Compute the hat matrix for the desired output points.

Parameters:

X (FDataGrid) – The data whose points are used to compute the matrix.
y (object) – Ignored.

Returns:

self

Return type:

_LinearSmoother

fit_transform(X, y=None, **fit_params)[source]#

Fit to data, then transform it.

Fits transformer to X and y with optional parameters fit_params and returns a transformed version of X.

Parameters:

X (array-like of shape (n_samples, n_features)) – Input samples.
y (array-like of shape (n_samples,) or (n_samples, n_outputs), default=None) – Target values (None for unsupervised transformations).
**fit_params (dict) – Additional fit parameters.

Returns:

X_new – Transformed array.

Return type:

ndarray array of shape (n_samples, n_features_new)

get_metadata_routing()#

Get metadata routing of this object.

Please check User Guide on how the routing mechanism works.

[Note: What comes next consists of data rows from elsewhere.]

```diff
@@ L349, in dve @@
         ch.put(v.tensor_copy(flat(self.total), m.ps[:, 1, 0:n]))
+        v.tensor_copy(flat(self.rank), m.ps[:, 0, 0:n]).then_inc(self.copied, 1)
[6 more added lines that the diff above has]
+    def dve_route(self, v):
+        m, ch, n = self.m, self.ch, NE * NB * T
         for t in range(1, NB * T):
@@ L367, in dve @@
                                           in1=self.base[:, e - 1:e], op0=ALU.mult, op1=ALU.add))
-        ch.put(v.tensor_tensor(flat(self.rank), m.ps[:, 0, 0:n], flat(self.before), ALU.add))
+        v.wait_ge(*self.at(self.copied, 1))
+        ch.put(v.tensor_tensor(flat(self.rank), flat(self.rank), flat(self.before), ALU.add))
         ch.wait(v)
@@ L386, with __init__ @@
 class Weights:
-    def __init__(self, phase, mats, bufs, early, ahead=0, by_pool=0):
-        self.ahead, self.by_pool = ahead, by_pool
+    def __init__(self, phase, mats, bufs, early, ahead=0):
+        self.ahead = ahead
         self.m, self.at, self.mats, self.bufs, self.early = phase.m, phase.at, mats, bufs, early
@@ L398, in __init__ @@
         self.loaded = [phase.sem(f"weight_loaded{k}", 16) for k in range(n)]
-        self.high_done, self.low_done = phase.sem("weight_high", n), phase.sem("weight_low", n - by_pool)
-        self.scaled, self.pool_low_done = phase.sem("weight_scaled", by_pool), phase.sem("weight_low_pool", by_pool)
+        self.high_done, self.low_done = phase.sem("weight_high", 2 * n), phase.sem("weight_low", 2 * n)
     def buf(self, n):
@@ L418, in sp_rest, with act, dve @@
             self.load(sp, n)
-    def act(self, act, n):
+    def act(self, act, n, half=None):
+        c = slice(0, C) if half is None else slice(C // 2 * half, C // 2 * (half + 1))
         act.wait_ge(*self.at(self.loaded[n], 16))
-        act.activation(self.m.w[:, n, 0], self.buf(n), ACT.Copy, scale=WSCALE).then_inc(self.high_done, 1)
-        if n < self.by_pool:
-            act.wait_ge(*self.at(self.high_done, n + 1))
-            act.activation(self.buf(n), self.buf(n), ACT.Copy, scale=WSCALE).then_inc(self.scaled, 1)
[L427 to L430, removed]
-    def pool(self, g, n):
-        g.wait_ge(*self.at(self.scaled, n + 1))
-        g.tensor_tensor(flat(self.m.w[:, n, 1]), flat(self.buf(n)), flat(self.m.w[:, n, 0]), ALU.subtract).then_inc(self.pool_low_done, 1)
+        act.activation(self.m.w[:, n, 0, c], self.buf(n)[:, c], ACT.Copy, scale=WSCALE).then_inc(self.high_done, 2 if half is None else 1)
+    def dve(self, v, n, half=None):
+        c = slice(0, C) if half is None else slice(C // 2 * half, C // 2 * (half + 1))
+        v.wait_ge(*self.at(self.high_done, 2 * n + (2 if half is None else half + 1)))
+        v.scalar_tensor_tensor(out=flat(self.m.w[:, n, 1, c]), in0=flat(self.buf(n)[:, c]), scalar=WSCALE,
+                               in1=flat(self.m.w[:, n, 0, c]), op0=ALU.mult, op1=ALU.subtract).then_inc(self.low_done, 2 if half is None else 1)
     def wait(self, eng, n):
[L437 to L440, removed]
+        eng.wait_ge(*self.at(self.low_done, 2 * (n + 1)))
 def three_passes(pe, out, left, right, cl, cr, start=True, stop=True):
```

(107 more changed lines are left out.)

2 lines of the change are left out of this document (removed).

Returns:: routing – A MetadataRequest encapsulating routing information.
Return type:: MetadataRequest

get_params(deep=True)#

Get parameters for this estimator.

Parameters:: deep (bool, default=True) – If True, will return the parameters for this estimator and contained subobjects that are estimators.
Returns:: params – Parameter names mapped to their values.
Return type:: dict

hat_matrix(input_points=None, output_points=None)[source]#

Parameters:

input_points (TypeAliasForwardRef('Union[ArrayLike, Sequence[ArrayLike]]') | None)
output_points (TypeAliasForwardRef('Union[ArrayLike, Sequence[ArrayLike]]') | None)

Return type:

ndarray[tuple[Any, …], dtype[floating[Any]]]

score(X, y)[source]#

Return the generalized cross validation (GCV) score.

Parameters:

X (FDataGrid) – The data to smooth.
y (FDataGrid) – The target data. Typically the same as X.

Returns:

Generalized cross validation score.

Return type:

float

set_output(*, transform=None)#

Set output container.

See Introducing the set_output API for an example on how to use the API.

Parameters:

transform ({"default", "pandas", "polars"}, default=None) –

Configure output of transform and fit_transform.

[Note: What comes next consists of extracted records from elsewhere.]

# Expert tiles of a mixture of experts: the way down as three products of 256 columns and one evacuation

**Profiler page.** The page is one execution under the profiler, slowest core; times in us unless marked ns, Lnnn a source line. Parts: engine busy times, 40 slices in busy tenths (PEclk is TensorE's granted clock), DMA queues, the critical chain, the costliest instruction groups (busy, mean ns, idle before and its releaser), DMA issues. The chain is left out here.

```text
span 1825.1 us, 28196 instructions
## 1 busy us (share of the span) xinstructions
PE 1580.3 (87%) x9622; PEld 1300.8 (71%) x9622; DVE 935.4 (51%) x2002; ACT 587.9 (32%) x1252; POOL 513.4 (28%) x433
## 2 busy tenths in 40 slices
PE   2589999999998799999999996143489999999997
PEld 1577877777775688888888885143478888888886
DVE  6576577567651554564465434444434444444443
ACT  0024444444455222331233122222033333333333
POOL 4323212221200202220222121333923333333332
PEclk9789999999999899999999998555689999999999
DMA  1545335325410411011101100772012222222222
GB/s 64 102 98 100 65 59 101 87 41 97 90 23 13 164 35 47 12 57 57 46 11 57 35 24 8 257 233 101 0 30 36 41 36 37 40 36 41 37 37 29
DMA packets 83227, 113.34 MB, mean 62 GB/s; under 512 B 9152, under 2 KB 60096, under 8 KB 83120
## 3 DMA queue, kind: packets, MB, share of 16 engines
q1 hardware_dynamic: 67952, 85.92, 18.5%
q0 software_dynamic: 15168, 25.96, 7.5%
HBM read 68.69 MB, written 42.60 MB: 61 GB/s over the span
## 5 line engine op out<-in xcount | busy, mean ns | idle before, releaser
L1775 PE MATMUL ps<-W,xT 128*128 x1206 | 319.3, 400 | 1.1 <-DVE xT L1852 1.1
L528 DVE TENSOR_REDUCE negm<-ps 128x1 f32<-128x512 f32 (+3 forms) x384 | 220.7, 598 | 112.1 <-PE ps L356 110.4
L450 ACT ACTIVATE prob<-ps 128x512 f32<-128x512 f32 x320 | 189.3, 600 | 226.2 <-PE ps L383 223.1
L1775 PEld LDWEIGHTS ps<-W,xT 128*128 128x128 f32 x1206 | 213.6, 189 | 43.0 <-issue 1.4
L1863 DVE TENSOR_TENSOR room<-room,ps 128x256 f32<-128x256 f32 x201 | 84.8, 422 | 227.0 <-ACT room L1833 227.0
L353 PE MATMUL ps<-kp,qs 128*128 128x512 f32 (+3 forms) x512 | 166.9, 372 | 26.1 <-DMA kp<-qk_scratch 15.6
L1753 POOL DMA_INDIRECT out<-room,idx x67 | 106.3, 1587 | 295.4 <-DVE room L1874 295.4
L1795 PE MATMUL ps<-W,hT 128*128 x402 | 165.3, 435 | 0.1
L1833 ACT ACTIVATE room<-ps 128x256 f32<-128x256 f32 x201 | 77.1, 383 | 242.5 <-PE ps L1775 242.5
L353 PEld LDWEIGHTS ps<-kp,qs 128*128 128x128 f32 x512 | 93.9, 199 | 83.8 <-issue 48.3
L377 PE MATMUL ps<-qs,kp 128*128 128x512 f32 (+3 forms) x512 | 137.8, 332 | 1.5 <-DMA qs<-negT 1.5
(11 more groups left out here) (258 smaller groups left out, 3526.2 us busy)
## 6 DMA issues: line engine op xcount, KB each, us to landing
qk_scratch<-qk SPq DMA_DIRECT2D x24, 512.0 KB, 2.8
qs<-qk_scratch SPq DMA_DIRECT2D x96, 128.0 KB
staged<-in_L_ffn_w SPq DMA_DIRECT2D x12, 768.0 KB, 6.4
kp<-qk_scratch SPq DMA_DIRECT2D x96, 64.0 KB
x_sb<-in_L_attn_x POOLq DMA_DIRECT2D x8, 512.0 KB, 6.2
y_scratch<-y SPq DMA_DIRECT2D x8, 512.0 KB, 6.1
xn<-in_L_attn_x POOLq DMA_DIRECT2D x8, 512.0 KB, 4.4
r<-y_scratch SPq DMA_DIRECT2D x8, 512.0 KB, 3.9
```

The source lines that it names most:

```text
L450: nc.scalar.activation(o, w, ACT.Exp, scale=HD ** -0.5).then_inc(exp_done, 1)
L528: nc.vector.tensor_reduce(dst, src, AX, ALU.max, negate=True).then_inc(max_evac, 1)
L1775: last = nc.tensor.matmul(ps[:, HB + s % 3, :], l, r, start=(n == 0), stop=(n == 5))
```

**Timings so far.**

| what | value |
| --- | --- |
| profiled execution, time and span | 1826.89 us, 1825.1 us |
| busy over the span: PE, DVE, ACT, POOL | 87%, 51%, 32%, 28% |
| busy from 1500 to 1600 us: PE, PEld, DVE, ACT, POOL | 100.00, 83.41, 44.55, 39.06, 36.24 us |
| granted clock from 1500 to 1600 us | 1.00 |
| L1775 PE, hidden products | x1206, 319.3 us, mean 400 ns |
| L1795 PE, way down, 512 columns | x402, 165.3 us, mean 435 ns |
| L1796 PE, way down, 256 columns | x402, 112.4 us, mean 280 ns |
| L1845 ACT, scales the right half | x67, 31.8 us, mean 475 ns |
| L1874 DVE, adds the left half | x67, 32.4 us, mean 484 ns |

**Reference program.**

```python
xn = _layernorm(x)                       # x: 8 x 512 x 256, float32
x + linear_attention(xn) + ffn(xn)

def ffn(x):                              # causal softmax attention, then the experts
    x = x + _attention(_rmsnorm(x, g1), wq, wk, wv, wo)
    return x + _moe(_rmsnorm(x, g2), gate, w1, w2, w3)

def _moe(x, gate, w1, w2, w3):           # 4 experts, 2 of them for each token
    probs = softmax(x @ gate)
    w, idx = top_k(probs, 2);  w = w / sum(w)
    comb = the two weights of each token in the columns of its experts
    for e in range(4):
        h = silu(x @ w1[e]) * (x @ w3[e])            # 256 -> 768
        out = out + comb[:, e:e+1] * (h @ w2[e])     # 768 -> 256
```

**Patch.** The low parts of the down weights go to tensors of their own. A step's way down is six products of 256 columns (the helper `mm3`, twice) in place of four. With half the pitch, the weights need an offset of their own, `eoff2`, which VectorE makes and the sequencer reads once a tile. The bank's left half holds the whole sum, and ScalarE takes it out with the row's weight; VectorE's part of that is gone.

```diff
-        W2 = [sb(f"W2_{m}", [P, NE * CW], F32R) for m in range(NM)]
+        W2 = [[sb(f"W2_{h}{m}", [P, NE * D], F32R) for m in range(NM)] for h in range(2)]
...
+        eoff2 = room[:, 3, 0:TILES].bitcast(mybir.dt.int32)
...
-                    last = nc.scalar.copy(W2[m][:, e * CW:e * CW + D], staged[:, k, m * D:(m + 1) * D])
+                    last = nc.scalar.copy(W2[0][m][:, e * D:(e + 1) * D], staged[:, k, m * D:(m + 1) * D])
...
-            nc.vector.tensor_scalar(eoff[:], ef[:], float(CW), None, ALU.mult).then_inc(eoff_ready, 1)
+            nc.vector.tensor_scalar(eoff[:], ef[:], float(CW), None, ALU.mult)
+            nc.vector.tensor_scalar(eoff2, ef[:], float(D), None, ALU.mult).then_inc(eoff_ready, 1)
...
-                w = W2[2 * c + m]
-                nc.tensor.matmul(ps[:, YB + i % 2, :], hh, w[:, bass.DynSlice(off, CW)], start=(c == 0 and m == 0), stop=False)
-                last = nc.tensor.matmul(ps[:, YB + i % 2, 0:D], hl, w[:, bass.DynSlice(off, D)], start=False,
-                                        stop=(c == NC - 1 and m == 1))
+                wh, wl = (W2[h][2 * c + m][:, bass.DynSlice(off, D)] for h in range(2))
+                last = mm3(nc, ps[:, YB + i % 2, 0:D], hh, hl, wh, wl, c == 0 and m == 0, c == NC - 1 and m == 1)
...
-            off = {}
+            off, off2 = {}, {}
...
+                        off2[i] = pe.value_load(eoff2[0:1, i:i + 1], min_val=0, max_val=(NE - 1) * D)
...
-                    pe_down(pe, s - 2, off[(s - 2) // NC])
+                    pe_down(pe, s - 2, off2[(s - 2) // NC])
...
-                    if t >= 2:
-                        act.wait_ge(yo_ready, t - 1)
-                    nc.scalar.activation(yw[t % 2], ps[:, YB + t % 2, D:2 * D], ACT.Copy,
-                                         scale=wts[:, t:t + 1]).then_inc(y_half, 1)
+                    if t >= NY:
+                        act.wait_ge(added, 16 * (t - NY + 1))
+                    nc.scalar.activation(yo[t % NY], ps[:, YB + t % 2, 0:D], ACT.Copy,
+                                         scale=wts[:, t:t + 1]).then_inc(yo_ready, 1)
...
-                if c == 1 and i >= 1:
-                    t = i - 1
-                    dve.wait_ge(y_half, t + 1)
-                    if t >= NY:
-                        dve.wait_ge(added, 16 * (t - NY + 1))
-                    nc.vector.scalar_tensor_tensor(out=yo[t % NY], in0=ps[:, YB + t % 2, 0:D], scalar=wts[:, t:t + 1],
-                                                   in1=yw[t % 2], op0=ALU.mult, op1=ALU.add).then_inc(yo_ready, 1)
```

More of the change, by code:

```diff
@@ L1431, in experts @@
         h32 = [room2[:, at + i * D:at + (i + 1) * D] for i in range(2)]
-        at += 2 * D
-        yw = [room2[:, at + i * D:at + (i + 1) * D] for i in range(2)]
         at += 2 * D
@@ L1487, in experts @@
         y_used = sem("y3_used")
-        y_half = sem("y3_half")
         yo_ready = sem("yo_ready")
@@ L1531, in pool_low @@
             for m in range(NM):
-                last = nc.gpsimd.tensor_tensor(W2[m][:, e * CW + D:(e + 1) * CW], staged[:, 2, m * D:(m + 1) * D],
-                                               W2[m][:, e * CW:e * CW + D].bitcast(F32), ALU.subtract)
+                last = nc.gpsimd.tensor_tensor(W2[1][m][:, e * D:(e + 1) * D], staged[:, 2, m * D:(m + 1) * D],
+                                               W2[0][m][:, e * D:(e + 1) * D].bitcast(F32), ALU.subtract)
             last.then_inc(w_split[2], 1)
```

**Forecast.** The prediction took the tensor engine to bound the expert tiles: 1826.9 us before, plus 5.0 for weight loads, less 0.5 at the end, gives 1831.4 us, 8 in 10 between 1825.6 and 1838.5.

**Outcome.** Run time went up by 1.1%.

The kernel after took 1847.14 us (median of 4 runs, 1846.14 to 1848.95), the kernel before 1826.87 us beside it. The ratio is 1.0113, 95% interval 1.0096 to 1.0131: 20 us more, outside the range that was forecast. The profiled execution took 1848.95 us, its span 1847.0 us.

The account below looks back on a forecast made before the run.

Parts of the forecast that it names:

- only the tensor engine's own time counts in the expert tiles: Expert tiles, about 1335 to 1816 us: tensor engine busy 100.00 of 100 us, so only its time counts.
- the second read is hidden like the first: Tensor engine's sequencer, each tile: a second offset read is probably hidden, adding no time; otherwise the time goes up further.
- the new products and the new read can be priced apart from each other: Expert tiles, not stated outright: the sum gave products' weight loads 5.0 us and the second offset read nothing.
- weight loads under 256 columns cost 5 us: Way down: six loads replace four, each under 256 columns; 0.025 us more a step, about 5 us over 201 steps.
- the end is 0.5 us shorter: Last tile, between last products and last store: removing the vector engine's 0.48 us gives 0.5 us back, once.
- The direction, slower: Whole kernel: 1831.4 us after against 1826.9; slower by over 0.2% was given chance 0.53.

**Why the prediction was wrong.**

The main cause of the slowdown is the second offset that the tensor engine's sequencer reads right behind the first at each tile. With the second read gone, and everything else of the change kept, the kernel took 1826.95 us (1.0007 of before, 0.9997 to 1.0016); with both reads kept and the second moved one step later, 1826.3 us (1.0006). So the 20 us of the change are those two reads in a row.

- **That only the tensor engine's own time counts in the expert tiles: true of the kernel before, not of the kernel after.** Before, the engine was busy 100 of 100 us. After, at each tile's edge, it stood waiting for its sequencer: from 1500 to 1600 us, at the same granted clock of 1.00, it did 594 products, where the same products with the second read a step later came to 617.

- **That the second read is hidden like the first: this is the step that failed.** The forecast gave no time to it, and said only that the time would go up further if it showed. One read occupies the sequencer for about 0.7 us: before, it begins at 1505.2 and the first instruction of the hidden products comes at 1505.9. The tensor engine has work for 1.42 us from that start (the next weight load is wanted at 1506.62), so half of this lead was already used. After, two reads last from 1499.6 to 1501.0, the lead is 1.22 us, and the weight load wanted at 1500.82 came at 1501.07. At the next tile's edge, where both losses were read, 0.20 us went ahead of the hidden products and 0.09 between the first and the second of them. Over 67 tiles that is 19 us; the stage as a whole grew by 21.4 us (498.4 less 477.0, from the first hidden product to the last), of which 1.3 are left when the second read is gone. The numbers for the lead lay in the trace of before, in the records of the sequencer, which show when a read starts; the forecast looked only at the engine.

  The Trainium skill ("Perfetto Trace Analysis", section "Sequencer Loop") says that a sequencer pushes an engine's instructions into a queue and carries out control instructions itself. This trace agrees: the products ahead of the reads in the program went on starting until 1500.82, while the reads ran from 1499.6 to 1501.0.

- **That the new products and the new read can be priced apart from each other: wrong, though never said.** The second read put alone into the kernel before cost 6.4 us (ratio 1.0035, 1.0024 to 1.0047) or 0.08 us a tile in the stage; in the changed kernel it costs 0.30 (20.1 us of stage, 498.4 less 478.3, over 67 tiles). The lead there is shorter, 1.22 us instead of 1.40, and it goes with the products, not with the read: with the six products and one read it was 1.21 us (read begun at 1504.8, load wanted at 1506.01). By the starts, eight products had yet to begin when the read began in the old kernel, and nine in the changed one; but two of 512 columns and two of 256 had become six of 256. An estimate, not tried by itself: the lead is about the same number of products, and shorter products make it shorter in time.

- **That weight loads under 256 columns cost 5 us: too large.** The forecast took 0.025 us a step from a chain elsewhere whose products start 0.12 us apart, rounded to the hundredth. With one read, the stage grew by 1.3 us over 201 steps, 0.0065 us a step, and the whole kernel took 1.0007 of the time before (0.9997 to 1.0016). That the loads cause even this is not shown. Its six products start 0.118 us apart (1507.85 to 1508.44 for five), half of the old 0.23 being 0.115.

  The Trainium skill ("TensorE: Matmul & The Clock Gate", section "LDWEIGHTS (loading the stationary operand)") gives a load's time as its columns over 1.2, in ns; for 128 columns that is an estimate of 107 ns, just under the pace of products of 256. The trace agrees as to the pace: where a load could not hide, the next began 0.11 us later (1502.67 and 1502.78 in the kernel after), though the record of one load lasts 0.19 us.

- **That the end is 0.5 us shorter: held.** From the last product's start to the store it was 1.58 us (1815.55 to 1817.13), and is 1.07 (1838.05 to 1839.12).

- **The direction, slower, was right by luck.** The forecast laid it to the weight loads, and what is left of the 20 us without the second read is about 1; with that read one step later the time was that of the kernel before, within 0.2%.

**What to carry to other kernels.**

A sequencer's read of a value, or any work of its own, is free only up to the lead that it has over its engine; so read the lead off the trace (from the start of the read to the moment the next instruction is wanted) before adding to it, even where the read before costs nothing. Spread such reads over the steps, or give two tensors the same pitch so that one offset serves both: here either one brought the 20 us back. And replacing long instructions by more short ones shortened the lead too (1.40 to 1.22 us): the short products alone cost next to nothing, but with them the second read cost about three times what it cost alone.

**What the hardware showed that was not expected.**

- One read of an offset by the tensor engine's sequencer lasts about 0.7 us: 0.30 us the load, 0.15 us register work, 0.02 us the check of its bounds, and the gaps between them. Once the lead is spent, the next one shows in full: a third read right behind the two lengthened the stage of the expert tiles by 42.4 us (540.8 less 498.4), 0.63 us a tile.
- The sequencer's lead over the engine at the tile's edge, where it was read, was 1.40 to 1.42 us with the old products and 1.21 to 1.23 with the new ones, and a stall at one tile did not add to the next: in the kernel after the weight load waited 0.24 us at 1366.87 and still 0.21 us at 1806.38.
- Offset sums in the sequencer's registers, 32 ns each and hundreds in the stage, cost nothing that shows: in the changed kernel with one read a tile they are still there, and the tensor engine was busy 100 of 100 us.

”default”: Default output format of a transformer
”pandas”: DataFrame output
”polars”: Polars output
None: Transform configuration is unchanged

Added in version 1.4: “polars” option was added.

Returns:

self – Estimator instance.

Return type:

estimator instance

set_params(**params)#

Set the parameters of this estimator.

The method works on simple estimators as well as on nested objects (such as Pipeline). The latter have parameters of the form <component>__<parameter> so that it’s possible to update each component of a nested object.